Supplied material Start Marker

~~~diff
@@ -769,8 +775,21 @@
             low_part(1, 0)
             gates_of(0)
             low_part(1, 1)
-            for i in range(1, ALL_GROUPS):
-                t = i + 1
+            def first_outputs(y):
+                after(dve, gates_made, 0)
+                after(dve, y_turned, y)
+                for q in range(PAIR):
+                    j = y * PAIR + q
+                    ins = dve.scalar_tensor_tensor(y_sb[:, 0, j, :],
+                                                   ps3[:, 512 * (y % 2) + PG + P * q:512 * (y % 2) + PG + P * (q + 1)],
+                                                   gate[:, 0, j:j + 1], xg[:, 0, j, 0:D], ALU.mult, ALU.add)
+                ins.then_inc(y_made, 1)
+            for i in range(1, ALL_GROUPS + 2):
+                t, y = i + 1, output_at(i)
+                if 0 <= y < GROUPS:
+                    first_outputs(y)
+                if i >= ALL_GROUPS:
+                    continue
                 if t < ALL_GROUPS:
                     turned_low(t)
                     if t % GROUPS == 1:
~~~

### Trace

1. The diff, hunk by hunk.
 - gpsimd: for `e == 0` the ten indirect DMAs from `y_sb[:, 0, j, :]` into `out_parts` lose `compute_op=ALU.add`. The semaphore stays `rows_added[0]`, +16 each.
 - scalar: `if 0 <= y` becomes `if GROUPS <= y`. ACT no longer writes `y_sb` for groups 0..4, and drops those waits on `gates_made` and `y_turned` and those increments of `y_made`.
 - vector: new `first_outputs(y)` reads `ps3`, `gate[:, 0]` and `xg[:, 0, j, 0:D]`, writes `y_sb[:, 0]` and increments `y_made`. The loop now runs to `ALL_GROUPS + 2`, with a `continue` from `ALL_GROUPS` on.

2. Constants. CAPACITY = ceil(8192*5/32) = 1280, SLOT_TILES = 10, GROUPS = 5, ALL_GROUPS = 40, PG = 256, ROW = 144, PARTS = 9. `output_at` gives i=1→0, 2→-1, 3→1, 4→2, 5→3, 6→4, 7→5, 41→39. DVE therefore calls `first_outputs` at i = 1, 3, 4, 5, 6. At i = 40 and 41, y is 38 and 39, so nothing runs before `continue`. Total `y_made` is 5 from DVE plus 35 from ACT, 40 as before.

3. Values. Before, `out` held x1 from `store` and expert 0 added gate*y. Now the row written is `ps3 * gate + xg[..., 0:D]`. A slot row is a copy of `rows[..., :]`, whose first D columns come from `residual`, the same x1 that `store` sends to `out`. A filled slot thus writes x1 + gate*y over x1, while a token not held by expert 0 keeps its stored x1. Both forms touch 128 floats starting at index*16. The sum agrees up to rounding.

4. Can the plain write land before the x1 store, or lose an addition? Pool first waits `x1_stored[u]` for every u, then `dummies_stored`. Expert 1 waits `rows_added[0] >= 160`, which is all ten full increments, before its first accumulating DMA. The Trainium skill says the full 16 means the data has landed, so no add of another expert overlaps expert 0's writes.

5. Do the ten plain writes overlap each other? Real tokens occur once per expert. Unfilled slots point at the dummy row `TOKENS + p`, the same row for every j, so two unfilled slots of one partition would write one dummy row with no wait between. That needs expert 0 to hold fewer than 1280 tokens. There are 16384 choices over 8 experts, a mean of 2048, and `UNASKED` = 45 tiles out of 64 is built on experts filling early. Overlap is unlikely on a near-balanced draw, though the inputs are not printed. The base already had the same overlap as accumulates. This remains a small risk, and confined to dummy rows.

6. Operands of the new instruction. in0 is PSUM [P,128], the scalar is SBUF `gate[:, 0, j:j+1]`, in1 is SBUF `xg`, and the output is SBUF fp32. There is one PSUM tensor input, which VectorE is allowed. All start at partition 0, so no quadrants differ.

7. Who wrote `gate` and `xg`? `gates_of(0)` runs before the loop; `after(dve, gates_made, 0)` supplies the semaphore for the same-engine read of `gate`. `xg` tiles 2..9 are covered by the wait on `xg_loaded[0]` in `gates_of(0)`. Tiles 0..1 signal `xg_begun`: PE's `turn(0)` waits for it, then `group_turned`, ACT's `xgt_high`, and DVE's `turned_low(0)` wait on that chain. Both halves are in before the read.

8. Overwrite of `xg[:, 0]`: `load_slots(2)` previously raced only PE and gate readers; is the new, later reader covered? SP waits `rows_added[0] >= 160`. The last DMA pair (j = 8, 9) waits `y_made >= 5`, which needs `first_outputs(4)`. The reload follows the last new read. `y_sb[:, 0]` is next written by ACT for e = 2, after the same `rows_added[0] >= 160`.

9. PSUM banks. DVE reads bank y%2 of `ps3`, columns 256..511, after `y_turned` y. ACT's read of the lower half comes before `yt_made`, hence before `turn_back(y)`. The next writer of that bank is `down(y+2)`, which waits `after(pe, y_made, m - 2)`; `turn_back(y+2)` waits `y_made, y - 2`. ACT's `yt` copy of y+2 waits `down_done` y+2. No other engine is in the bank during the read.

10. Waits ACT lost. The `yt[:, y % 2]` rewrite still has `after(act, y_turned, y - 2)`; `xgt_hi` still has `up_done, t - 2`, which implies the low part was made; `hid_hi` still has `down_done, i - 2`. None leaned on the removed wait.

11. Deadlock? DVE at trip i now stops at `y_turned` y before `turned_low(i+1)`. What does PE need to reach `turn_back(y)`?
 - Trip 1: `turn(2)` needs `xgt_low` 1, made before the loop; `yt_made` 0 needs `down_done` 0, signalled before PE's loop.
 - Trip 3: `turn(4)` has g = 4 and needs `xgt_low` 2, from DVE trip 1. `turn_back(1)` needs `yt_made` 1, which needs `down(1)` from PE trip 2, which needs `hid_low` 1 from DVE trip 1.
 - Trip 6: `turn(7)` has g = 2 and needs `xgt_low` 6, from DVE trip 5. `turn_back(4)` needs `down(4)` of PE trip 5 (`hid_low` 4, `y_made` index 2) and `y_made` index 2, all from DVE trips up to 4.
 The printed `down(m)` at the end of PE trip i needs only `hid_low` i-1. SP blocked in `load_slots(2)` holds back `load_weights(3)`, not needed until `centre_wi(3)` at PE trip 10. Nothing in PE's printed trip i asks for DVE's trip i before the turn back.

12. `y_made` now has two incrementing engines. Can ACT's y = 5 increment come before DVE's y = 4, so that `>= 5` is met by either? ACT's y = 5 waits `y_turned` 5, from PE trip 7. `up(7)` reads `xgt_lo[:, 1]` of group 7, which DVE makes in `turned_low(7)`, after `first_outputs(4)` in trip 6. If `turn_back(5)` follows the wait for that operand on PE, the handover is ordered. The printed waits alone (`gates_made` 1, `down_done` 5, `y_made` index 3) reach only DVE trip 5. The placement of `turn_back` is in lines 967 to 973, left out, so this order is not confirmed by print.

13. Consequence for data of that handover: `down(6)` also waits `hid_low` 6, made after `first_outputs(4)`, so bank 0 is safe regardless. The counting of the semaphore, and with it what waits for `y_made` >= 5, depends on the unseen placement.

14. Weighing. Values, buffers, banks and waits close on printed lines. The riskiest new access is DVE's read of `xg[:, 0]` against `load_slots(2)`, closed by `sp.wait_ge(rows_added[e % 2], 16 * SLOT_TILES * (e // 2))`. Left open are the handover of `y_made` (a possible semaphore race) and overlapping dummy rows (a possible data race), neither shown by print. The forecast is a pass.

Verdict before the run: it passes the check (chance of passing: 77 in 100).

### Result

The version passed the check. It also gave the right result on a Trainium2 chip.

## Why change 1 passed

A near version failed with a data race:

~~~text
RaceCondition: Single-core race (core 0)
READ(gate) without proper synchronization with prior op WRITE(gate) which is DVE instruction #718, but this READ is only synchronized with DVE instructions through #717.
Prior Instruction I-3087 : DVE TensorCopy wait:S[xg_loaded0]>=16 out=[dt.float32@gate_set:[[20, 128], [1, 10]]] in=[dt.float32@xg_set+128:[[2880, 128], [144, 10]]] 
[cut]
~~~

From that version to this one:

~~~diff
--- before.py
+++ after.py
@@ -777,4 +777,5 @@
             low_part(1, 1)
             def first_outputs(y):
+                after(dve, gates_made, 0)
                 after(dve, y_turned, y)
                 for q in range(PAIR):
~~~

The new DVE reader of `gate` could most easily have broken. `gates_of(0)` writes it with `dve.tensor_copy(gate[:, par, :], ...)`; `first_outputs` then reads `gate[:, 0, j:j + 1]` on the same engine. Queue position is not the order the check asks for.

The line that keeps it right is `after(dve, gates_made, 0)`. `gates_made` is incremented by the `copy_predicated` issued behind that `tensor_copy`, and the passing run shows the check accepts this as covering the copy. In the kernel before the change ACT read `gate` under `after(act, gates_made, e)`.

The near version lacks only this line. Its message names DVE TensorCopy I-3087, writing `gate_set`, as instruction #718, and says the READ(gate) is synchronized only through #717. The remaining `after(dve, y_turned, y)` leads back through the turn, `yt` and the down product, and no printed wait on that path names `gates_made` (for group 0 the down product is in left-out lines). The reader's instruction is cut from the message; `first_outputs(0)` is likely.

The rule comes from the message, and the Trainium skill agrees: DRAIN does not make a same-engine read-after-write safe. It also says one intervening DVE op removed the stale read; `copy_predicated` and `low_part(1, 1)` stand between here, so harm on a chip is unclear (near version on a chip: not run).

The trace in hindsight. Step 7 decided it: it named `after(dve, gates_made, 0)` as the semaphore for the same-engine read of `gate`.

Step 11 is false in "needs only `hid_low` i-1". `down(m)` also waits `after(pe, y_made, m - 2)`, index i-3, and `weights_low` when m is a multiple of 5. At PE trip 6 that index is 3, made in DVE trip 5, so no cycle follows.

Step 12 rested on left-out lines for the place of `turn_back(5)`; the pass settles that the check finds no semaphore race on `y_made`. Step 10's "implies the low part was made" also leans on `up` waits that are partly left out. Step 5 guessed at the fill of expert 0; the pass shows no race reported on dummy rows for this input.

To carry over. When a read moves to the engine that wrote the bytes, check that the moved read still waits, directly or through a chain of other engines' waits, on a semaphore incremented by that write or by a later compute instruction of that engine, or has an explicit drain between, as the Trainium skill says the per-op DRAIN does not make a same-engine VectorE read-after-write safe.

Supplied material End Marker

The answer should be all lines from the entries above that hold the word "Values".

3. Values. Before, `out` held x1 from `store` and expert 0 added gate*y. Now the row written is `ps3 * gate + xg[..., 0:D]`. A slot row is a copy of `rows[..., :]`, whose first D columns come from `residual`, the same x1 that `store` sends to `out`. A filled slot thus writes x1 + gate*y over x1, while a token not held by expert 0 keeps its stored x1. Both forms touch 128 floats starting at index*16. The sum agrees up to rounding.
14. Weighing. Values, buffers, banks and waits close on printed lines. The riskiest new access is DVE's read of `xg[:, 0]` against `load_slots(2)`, closed by `sp.wait_ge(rows_added[e % 2], 16 * SLOT_TILES * (e // 2))`. Left open are the handover of `y_made` (a possible semaphore race) and overlapping dummy rows (a possible data race), neither shown by print. The forecast is a pass.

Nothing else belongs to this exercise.